Swift ExpressibleBy protocols: What they are and how they work internally in the compiler

Swift ExpressibleBy protocols: What they are and how they work internally in the compiler

ExpressibleBy represents a series of protocols in the Swift Standard library that allows you to instantiate objects directly from token literals, like a string, a number, a floating-point and so on, if the object can be "expressed" like that. For example, here's the regular way of creating an URL in Swift:

func getURL() -> URL
    return URL(string: "https://swiftrocks.com")!
}

However, to prevent having to use this initializer everytime, you could say that it's possible to represent an URL directly from its URL string using ExpressibleByStringLiteral:

extension URL: ExpressibleByStringLiteral {
    public init(extendedGraphemeClusterLiteral value: String) {
        self = URL(string: value)!
    }

    public init(stringLiteral value: String) {
        self = URL(string: value)!
    }
}

This allows us to refactor getURL() to create an URL using nothing else but a string token:

func getURL() -> URL
    return "https://swiftrocks.com"
}

The standard library contains the following ExpressibleBy protocols:

* ExpressibleByNilLiteral: Expressible by nil.
* ExpressibleByIntegerLiteral: Expressible by a number token like 10.
* ExpressibleByFloatLiteral: Expressible by a floating-point token like 2.5.
* ExpressibleByBooleanLiteral: Expressible by true/false.
* ExpressibleByUnicodeScalarLiteral: Expressible from a single unicode scalar. Usage examples of this are Character and String.
* ExpressibleByExtendedGraphemeClusterLiteral: Similar to UnicodeScalar, but consists of a chain of scalars (a grapheme cluster) instead of a single one.
* ExpressibleByStringLiteral: Expressible by a string token like "SwiftRocks".
* ExpressibleByArrayLiteral: Expressible by an array token like [1,2,3].
* ExpressibleByDictionaryLiteral: Expressible by a dictionary token like ["name": "SwiftRocks"].

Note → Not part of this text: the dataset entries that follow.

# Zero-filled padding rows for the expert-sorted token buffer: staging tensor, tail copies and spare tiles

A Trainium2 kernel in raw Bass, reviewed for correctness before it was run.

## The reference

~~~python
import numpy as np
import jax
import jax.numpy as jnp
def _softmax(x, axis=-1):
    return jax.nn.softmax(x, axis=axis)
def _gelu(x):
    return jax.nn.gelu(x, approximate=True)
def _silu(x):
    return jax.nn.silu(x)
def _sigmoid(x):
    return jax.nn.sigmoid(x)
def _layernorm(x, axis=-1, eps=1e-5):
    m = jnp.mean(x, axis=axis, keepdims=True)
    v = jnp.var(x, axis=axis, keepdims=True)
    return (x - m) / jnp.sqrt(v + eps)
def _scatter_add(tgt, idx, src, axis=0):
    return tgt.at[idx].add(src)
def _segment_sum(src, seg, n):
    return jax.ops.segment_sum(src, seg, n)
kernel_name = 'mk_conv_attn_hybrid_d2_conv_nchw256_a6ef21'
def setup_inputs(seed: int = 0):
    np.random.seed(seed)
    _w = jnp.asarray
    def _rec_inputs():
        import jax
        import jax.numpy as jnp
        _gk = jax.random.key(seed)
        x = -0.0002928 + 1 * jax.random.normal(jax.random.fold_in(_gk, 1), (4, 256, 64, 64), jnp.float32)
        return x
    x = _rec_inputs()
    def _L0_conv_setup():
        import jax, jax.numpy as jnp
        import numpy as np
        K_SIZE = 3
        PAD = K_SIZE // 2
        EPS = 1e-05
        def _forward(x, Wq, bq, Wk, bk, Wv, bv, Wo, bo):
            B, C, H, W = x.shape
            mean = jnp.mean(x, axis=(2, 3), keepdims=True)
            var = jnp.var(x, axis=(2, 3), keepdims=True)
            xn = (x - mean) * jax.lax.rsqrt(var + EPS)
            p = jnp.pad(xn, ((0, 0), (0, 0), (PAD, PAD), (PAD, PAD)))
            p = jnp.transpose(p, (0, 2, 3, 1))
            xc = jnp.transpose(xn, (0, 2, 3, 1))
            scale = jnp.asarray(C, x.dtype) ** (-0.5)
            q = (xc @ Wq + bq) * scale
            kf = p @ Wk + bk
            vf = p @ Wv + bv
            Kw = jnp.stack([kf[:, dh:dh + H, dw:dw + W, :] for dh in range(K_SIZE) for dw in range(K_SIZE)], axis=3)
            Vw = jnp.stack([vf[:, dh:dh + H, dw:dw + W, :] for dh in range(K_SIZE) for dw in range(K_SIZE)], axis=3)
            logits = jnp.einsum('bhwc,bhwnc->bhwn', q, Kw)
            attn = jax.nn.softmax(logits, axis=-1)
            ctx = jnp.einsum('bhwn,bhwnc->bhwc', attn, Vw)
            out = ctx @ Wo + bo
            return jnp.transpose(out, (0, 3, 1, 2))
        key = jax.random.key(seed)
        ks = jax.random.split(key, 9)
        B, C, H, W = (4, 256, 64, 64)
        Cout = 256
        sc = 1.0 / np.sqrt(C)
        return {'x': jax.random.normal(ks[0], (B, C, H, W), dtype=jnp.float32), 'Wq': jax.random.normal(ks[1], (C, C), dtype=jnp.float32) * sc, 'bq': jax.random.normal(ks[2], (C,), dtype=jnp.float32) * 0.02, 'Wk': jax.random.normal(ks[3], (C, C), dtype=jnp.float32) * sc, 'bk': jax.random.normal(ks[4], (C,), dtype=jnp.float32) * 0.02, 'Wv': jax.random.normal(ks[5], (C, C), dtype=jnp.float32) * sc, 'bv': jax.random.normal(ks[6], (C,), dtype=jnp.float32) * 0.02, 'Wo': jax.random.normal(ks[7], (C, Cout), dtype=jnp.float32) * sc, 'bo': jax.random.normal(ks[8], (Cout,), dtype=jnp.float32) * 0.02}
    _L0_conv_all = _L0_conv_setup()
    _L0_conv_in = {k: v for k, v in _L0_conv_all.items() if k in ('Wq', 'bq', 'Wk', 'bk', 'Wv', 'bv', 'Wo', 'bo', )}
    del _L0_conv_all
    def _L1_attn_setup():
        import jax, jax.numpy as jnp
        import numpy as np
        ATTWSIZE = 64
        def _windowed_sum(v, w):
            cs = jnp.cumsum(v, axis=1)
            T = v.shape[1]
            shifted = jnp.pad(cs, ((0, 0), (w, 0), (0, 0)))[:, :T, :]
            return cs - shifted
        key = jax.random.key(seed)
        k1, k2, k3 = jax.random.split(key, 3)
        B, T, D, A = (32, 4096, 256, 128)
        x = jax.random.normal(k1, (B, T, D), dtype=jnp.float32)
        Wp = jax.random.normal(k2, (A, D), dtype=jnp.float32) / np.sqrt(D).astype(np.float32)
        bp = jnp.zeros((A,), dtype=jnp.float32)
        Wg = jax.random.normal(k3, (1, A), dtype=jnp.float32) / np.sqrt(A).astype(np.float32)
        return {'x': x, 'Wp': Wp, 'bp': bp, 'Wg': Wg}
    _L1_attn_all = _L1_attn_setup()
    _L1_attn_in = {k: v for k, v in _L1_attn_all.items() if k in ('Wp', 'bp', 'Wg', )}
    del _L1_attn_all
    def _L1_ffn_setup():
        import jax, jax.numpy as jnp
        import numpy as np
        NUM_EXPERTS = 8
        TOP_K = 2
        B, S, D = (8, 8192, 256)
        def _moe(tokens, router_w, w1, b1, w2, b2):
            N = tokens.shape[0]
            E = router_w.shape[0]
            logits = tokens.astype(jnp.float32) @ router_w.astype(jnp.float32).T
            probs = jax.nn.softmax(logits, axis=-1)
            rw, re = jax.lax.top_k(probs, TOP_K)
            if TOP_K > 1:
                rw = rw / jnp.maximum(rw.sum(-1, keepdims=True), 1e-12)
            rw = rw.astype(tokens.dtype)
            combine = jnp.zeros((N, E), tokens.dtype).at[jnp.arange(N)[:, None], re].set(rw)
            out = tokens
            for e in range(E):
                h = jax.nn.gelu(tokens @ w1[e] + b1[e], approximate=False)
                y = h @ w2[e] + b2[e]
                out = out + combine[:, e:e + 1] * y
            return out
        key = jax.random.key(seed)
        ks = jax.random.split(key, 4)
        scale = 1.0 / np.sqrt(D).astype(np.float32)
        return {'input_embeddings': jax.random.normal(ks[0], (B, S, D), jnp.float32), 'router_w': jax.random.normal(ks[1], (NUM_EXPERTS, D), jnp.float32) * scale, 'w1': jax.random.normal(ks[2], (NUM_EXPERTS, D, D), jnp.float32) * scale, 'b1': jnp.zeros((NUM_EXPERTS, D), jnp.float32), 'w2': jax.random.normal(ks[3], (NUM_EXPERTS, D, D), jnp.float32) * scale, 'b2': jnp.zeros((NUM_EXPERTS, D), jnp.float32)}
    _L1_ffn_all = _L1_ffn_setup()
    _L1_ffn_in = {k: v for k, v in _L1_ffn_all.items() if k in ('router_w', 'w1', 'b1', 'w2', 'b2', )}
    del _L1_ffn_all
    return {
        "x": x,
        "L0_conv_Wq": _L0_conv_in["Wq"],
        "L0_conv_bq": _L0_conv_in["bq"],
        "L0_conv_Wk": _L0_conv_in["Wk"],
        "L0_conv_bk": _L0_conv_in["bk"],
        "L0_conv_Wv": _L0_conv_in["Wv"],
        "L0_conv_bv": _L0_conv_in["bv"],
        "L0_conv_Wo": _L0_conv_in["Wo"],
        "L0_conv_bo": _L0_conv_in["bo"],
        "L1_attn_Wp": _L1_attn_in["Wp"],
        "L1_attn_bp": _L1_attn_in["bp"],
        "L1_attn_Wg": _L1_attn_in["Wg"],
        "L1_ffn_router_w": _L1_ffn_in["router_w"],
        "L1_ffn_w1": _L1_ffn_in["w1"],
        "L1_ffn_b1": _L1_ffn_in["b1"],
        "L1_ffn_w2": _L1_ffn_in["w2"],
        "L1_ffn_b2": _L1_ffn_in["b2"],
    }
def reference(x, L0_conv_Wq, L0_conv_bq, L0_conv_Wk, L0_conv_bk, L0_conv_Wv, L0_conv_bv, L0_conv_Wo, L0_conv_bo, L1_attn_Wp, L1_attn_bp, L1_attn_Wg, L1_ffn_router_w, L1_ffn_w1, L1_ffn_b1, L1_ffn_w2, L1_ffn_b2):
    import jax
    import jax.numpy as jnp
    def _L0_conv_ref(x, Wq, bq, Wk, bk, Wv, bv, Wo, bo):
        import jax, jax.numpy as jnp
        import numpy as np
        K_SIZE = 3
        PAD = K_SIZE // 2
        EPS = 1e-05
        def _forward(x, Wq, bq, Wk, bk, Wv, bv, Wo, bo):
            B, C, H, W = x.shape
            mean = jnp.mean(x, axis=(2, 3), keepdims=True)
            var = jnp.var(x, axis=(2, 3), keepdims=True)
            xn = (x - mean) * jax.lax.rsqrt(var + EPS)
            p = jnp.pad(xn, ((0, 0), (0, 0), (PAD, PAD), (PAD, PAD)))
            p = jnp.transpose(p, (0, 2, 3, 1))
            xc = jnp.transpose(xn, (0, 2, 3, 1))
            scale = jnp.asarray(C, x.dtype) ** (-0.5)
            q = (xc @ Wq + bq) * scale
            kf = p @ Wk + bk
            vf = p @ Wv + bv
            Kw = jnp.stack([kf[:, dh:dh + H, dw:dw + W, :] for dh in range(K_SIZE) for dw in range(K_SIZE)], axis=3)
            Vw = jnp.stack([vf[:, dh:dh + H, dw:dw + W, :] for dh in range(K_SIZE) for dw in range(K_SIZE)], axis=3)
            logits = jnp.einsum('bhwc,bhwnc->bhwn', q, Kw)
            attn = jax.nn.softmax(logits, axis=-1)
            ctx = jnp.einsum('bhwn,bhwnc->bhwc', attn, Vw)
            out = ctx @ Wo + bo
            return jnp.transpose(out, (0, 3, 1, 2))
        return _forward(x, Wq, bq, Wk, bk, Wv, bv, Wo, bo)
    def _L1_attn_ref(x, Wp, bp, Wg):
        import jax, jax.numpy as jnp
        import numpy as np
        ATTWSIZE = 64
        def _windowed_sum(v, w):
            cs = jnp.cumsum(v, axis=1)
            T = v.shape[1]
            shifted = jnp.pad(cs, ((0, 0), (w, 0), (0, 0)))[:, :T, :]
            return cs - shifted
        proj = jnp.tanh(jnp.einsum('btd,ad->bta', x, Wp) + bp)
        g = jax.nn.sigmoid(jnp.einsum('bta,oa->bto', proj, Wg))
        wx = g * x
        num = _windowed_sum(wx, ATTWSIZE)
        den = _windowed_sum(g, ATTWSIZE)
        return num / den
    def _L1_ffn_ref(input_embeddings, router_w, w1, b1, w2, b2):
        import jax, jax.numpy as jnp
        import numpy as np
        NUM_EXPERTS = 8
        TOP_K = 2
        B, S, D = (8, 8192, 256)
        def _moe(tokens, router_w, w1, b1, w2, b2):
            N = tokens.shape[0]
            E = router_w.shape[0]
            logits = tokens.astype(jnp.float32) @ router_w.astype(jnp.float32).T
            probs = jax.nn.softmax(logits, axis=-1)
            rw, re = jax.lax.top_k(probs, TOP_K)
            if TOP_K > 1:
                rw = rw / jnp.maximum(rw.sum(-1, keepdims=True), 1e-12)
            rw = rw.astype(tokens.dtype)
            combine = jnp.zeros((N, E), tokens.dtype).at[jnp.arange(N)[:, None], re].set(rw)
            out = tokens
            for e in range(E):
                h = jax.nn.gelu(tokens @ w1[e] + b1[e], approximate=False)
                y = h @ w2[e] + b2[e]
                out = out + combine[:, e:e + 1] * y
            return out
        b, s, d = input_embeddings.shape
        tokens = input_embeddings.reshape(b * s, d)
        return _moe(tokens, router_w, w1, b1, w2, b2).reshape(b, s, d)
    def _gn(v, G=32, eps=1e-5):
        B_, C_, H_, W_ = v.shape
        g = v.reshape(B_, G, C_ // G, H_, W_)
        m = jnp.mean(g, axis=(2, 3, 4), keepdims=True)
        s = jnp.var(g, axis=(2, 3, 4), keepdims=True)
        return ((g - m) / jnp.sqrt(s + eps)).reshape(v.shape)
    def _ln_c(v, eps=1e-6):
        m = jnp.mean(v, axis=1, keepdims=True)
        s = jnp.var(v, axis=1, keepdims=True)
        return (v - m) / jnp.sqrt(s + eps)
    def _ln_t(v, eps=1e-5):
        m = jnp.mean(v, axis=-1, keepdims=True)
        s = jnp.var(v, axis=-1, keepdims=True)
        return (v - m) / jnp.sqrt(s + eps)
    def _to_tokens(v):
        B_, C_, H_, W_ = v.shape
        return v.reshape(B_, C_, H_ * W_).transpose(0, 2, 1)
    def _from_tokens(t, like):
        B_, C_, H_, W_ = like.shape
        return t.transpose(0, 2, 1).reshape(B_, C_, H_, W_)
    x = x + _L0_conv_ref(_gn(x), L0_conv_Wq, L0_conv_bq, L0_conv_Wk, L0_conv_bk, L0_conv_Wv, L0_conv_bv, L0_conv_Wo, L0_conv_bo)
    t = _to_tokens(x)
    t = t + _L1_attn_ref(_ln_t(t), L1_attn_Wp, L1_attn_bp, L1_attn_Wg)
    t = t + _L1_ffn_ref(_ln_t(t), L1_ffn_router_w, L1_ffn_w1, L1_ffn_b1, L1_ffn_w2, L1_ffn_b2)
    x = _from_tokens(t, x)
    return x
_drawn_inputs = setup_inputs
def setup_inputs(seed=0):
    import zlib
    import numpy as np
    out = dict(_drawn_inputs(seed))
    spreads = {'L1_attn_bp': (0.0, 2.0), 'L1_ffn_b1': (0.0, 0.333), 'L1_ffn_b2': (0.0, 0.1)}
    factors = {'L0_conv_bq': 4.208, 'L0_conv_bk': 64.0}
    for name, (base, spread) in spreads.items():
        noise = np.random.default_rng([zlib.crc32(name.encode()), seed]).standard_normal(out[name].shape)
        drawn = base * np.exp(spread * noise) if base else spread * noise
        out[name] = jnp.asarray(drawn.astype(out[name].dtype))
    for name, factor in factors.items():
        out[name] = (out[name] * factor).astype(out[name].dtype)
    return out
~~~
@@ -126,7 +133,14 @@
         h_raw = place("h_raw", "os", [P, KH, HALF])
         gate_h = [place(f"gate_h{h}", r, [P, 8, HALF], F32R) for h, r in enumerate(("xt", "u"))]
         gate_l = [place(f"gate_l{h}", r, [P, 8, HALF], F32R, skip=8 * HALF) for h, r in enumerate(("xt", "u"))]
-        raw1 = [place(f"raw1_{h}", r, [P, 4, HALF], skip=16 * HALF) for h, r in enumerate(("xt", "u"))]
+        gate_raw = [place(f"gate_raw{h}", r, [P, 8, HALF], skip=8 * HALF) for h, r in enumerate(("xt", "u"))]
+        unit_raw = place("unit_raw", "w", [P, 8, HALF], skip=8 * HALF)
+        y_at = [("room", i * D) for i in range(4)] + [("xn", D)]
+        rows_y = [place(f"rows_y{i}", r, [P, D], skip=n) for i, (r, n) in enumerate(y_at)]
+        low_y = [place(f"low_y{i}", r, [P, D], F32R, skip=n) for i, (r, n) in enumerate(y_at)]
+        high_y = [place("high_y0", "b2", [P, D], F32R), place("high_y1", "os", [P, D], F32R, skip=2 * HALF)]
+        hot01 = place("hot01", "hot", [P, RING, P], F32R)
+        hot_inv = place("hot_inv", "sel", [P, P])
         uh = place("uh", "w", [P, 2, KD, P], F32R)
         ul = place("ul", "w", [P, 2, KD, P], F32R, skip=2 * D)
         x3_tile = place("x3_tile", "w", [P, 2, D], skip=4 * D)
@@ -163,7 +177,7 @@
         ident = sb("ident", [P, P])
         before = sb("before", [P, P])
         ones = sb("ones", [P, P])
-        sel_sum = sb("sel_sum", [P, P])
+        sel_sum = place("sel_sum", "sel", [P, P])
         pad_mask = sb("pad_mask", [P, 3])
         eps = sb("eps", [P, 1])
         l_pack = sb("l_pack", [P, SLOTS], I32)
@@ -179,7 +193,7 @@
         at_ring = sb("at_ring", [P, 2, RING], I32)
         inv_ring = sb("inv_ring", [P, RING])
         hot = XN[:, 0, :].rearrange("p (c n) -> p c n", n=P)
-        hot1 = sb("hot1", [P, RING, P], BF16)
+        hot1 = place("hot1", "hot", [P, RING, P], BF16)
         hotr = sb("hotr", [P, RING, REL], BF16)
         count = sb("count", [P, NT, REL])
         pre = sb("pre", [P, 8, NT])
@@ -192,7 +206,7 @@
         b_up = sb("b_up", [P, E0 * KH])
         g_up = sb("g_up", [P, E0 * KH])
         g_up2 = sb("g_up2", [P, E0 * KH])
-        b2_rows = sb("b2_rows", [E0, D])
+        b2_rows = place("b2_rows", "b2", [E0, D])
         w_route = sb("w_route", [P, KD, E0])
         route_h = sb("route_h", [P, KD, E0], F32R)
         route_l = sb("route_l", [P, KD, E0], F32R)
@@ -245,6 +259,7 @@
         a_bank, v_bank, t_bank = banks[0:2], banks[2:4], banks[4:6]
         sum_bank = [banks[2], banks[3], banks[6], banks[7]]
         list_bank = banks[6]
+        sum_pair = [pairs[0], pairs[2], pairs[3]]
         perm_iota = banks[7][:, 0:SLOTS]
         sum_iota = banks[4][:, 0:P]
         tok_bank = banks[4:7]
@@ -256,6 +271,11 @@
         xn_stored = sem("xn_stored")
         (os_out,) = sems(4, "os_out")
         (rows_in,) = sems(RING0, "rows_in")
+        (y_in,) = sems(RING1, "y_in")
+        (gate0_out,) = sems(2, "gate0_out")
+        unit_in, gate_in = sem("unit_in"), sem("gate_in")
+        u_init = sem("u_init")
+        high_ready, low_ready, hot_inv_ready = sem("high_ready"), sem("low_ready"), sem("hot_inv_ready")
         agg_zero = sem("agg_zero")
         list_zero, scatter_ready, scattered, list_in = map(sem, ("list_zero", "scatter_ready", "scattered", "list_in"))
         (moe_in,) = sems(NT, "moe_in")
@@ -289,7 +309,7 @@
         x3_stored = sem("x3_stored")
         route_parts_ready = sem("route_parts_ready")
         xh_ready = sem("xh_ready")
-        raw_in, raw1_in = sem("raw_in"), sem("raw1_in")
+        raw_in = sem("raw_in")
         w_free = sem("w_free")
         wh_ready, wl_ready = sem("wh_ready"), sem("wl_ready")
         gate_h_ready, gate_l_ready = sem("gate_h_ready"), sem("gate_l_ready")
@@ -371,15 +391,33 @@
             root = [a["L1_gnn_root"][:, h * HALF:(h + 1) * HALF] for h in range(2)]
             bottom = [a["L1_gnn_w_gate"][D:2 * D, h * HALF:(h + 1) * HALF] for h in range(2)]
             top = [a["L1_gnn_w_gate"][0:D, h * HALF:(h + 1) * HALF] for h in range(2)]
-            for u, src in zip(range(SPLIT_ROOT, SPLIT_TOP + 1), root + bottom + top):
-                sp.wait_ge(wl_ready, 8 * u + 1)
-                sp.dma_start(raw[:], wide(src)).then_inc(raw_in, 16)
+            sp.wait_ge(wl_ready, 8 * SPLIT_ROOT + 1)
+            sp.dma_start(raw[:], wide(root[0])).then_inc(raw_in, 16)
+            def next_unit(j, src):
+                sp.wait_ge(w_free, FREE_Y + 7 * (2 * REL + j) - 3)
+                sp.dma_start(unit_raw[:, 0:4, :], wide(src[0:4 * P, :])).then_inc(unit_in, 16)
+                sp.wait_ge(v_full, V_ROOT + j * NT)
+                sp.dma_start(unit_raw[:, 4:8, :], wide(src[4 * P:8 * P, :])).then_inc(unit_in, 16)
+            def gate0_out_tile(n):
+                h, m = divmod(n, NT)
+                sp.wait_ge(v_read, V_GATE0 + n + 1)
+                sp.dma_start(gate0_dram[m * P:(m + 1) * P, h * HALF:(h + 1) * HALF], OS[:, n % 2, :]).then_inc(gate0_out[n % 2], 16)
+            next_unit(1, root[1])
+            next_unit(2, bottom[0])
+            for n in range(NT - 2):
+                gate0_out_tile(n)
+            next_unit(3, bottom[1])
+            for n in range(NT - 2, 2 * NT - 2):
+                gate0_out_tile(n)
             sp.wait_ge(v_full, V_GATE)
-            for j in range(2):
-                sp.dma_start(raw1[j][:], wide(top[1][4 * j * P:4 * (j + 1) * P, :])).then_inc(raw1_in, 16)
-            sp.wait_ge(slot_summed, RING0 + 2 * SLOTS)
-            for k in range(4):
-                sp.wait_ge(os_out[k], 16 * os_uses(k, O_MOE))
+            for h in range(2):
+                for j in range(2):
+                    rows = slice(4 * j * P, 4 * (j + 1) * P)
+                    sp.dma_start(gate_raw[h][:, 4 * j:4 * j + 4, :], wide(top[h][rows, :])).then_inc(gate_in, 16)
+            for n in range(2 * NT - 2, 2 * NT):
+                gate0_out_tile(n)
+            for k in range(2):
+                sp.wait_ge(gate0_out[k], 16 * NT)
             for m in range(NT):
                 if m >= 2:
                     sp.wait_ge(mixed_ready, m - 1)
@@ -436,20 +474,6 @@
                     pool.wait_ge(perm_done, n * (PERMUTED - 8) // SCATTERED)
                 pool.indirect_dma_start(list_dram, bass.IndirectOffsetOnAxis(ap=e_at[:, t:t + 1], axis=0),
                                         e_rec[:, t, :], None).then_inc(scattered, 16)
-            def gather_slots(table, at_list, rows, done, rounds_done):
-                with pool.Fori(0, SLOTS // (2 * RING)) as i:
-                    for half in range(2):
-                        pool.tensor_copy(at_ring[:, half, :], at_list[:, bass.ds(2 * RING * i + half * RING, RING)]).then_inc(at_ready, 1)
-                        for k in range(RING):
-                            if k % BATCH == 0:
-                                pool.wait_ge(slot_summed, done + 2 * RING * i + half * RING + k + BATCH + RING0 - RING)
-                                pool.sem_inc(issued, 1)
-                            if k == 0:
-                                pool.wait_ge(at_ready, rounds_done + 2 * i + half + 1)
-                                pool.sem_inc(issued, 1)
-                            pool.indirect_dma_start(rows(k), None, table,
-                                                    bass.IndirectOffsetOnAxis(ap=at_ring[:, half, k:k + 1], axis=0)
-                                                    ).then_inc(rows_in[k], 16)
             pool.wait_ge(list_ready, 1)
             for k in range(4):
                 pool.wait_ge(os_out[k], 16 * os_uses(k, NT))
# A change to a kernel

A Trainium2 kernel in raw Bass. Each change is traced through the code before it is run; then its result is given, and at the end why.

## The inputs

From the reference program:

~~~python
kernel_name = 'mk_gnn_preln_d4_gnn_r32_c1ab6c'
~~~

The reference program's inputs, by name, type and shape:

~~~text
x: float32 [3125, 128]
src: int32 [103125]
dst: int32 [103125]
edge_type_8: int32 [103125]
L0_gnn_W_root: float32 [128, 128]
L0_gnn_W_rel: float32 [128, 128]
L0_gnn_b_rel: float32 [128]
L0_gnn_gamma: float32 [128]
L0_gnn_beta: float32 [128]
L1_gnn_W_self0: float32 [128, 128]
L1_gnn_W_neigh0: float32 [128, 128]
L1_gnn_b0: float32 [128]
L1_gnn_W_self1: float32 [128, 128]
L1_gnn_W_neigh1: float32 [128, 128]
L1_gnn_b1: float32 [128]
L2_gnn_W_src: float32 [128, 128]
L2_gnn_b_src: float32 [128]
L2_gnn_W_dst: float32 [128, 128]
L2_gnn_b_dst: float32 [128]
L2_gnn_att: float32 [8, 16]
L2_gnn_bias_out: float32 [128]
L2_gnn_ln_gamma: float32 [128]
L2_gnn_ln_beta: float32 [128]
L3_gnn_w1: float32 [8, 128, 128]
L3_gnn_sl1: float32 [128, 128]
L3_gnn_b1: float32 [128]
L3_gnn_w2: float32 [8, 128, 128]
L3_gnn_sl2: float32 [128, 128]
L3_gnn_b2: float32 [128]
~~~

To make it short, you can use these protocols to hide unnecessary implementation details and possibly ugly initializers of your more complex types. An example use case is how Apple's SourceKit-LSP uses them to represent arbitrary arguments -- because the Any type does not conform to Codable, a CommandArgumentType enum is used to represent unknown arguments:

public enum CommandArgumentType: Hashable, ResponseType {
  case null
  case int(Int)
  case bool(Bool)
  case double(Double)
  case string(String)
  case array([CommandArgumentType])
  case dictionary([String: CommandArgumentType])
}

However, because we're dealing with an enum, representing an argument will result in not-so-pretty lines of code:

func getCommandArguments() -> CommandArgumentType {
    return .dictionary(["line": .int(2),
                        "column": .int(1),
                        "name": .string("refactor"),
                        "args": .array([.string("file://a.swift"), .string("open")])])
}

Fortunately, we can use ExpressibleBy to provide better looking alternatives to the enum:

extension CommandArgumentType: ExpressibleByNilLiteral {
  public init(nilLiteral _: ()) {
    self = .null
  }
}

extension CommandArgumentType: ExpressibleByIntegerLiteral {
  public init(integerLiteral value: Int) {
    self = .int(value)
  }
}

extension CommandArgumentType: ExpressibleByBooleanLiteral {
  public init(booleanLiteral value: Bool) {
    self = .bool(value)
  }
}

extension CommandArgumentType: ExpressibleByFloatLiteral {
  public init(floatLiteral value: Double) {
    self = .double(value)
  }
}

extension CommandArgumentType: ExpressibleByStringLiteral {
  public init(extendedGraphemeClusterLiteral value: String) {
    self = .string(value)
  }

  public init(stringLiteral value: String) {
    self = .string(value)
  }
}

extension CommandArgumentType: ExpressibleByArrayLiteral {
  public init(arrayLiteral elements: CommandArgumentType...) {
    self = .array(elements)
  }
}

extension CommandArgumentType: ExpressibleByDictionaryLiteral {
  public init(dictionaryLiteral elements: (String, CommandArgumentType)...) {
    let dict  = [String: CommandArgumentType](elements, uniquingKeysWith: { first, _ in first })
    self = .dictionary(dict)
  }
}

Which allows us to rewrite getCommandArguments() with easier to read tokens.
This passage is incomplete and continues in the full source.